Previously, we discussed the business case and implications for customer experience mangers for inter-channel consistency.

This post considers the implications of cross-channel consistency for customer experience researchers.  The first research implication of inter-channel consistency is to understand that researchers must investigate service delivery consistency at its cause.

The range of choices available to customers here in the 21-st century is incredible.  Gone are the Henry Ford days when you, as he put it, “could have any color you want as long as it’s black.”  Modern customers have an array of choices available to them not only in the brands but in delivery channels.   Modern brands must serve channels in the channel of the customer’s choice, be it on-line, mobile, contact center, or in-person.   As customer choice expands cross-channel consistency has become more and more important.

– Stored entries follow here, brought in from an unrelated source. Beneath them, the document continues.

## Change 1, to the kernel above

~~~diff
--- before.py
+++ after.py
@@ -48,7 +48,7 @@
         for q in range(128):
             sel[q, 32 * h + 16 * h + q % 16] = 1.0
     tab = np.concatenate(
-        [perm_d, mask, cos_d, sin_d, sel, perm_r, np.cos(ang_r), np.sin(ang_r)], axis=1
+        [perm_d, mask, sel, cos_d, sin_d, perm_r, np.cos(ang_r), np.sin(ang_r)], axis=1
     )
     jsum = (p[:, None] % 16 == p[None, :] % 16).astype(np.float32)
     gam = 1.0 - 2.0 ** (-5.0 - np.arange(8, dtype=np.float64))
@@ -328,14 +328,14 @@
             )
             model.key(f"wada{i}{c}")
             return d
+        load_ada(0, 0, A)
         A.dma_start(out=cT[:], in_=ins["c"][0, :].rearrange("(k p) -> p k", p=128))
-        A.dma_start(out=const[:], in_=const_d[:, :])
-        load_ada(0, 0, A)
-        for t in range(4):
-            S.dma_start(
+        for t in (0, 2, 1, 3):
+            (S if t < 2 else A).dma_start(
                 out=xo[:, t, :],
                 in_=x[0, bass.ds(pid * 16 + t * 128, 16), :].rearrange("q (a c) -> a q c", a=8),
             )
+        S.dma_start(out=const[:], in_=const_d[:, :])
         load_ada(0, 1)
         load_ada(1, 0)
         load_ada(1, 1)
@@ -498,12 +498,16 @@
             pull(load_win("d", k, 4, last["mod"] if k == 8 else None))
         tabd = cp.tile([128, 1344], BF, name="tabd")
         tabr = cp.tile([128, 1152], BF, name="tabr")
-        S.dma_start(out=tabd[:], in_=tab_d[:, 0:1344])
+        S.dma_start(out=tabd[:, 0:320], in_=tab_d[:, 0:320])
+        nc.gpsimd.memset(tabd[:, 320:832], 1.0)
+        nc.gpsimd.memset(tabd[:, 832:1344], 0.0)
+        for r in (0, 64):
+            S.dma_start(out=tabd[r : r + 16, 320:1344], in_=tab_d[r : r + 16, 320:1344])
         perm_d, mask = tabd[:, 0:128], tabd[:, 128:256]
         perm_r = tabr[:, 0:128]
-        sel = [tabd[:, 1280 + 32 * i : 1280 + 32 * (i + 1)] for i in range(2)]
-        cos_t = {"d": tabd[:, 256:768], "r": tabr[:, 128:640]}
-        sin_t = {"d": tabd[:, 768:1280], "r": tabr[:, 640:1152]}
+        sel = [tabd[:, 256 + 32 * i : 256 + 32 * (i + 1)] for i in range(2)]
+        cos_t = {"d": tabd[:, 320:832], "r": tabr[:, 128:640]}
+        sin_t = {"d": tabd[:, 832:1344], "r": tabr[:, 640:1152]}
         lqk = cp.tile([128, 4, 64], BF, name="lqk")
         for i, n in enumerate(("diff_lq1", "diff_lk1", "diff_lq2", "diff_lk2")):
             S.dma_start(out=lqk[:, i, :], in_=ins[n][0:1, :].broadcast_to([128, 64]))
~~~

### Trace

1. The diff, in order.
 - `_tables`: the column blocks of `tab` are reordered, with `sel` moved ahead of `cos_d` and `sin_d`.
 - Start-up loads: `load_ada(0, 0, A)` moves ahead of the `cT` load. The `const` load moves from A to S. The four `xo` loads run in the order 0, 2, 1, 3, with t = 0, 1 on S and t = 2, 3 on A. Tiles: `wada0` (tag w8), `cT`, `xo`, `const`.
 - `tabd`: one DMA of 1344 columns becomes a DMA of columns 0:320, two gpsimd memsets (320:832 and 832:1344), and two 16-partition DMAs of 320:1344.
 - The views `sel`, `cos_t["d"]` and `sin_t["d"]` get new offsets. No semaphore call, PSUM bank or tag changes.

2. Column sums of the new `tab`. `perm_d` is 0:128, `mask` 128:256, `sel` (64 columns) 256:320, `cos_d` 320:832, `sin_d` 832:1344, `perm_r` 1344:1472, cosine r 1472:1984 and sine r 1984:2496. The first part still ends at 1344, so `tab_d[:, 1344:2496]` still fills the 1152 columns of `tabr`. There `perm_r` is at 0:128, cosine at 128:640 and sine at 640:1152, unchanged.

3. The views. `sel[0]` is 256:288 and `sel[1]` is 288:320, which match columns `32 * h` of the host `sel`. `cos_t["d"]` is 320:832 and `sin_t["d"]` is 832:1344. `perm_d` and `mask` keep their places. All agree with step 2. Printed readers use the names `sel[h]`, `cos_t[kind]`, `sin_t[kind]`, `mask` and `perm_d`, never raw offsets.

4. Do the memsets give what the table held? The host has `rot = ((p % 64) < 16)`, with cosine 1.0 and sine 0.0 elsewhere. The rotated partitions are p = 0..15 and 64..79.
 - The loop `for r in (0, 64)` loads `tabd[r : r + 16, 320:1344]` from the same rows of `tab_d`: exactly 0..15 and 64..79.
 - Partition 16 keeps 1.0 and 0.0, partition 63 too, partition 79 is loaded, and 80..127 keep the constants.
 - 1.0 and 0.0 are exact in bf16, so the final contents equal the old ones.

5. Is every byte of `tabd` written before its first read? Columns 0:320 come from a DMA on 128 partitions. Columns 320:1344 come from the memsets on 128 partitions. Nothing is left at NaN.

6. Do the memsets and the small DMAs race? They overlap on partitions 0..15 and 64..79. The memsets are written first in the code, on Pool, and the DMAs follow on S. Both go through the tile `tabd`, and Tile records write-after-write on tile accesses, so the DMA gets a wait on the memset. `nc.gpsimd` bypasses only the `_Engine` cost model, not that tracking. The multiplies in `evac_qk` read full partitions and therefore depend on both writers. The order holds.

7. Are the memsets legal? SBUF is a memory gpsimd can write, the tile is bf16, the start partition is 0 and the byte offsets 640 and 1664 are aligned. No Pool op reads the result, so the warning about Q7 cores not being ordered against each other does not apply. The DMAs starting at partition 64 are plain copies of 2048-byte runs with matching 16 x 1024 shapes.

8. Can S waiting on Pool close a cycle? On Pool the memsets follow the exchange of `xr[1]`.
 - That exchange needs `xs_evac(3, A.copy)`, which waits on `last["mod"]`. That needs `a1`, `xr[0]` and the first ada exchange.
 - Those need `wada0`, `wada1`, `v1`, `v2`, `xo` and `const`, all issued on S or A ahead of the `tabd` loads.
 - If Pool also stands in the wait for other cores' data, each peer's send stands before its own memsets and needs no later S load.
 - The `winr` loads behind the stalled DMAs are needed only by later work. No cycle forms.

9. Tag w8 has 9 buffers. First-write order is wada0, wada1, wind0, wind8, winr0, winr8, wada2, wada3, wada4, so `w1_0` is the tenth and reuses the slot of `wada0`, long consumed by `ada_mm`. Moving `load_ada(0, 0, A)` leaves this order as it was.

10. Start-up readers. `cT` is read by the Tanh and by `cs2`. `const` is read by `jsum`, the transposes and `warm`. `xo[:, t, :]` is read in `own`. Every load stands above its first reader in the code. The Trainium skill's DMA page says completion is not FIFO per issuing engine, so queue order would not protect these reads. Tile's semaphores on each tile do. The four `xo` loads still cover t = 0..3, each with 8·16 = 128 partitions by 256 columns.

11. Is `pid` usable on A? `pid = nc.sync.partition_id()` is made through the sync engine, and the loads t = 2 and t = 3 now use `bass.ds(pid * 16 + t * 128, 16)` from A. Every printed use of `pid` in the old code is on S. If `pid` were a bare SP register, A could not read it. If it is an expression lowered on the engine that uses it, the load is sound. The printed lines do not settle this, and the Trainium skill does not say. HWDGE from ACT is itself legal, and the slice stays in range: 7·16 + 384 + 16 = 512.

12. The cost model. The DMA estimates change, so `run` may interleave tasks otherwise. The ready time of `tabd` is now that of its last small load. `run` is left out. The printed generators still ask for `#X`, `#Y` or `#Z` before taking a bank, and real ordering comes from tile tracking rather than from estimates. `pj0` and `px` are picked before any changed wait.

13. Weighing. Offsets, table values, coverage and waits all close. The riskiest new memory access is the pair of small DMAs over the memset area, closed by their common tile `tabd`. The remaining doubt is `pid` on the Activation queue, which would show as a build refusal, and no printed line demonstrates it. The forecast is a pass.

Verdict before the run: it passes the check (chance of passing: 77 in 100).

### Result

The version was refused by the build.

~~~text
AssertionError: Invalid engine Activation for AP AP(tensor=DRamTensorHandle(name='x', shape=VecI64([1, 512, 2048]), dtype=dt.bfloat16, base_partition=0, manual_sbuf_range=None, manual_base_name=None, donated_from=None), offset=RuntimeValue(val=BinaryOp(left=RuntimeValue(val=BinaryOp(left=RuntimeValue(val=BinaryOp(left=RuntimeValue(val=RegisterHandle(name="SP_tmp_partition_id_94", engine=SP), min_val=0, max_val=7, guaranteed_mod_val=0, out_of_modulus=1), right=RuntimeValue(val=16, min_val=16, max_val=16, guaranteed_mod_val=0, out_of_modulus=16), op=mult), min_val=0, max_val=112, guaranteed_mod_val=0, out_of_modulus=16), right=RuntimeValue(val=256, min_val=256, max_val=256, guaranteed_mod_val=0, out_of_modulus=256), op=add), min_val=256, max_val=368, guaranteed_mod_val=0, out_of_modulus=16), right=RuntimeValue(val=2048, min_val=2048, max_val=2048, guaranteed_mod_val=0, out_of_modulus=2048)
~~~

The problem for customer experience researchers is that this channel expansion requires a broad tool box of research techniques, as different channels require unique systems and processes appropriate to the channel.  Systems and processes for on-line channels are different than those for in-person channels.  These different systems and processes often lead to the siloing of channels, which may help make individual channels more efficient, but run the risk in inconsistencies in the customer experience from one channel to the other.

Customers, however, don’t look at a brand as a collection of siloed channels.  Customers do not care about organizational charts.  They expect a consistent customer experience regardless of channels.  Customers expect cross-channel consistency.

If senior management has defined the customer experience organization-wide, the researcher’s role in coordinating research tools is much easier.  If management has not defined the customer experience organization-wide, the researcher’s role is nearly impossible.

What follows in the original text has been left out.